By Sophia Pearson and Phil Milford
March 28 (Bloomberg) -- Liberty Media Corp.'s billionaire Chairman John Malone can't oust IAC/InterActiveCorp Chairman Barry Diller and six directors, a judge ruled, thwarting Malone's effort to gain control of the Internet company.
Liberty had argued Diller should be removed because his proposal to split IAC into five parts violated a proxy agreement giving him control of Liberty's majority voting power in IAC. In a ruling issued today in Wilmington, Delaware Chancery Court Judge Stephen Lamb found the plan didn't violate the accord.

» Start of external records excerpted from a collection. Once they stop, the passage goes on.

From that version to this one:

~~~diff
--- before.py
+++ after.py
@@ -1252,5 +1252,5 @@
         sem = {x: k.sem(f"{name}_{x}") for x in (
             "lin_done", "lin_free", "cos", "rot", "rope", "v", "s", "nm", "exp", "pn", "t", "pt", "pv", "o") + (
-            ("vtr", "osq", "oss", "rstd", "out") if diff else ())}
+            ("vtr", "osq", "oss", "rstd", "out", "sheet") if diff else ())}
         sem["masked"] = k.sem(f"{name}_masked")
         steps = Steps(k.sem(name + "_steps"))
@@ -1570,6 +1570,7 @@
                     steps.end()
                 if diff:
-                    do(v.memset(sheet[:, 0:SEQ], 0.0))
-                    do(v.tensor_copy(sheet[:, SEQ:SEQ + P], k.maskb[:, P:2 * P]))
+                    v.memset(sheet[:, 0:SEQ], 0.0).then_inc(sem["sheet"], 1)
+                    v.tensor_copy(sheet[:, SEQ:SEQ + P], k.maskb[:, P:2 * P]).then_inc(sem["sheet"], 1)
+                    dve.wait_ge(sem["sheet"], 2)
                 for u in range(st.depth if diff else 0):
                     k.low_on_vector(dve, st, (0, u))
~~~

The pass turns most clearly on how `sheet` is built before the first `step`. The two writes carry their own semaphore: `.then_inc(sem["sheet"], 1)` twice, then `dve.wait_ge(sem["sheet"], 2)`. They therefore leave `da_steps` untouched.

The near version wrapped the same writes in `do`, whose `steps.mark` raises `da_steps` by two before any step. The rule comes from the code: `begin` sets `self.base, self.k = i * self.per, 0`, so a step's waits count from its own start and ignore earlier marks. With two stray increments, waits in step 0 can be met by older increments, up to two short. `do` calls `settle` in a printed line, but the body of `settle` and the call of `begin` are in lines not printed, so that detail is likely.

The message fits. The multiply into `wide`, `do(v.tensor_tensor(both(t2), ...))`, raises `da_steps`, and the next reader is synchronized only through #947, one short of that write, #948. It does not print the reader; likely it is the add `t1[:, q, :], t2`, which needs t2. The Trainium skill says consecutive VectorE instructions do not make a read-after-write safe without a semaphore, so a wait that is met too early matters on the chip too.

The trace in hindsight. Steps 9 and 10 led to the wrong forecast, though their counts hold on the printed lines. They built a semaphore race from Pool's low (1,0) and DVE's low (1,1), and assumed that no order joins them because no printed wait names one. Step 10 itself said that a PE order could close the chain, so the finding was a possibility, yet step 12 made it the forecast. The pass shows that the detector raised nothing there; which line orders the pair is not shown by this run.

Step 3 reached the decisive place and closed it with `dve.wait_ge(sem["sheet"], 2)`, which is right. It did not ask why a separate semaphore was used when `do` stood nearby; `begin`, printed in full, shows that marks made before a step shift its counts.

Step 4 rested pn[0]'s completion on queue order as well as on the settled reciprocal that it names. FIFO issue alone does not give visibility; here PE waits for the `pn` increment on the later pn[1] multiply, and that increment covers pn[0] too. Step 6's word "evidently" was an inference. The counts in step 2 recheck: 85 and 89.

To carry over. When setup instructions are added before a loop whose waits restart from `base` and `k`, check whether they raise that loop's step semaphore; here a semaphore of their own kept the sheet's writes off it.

Lamb's decision came after a contentious five-day trial to settle a dispute over the control of IAC. Diller, 66, is dueling with Malone, 67, over the spinoff plan, which would halve Liberty's voting power in four new companies. Lamb's ruling paves the way for Diller to move ahead with the proposal, which requires the approval of IAC's board.
``This alleviates a paralyzing uncertainty,'' said Standard & Poor's Scott Kessler, who recommends IAC shares but doesn't own them. ``It lets people look at the true value of the company and lets them be more optimistic.''
Liberty, based in Englewood, Colorado, could still block the spinoff plan if Lamb decides Diller and the IAC directors violated their fiduciary duties to shareholders by pursuing the idea, a matter he will rule on later. He said the matter was not yet legally ripe because there had been no board action.
The consolidated case is: In re IAC/InterActiveCorp, CA3486, Delaware Chancery Court (Wilmington).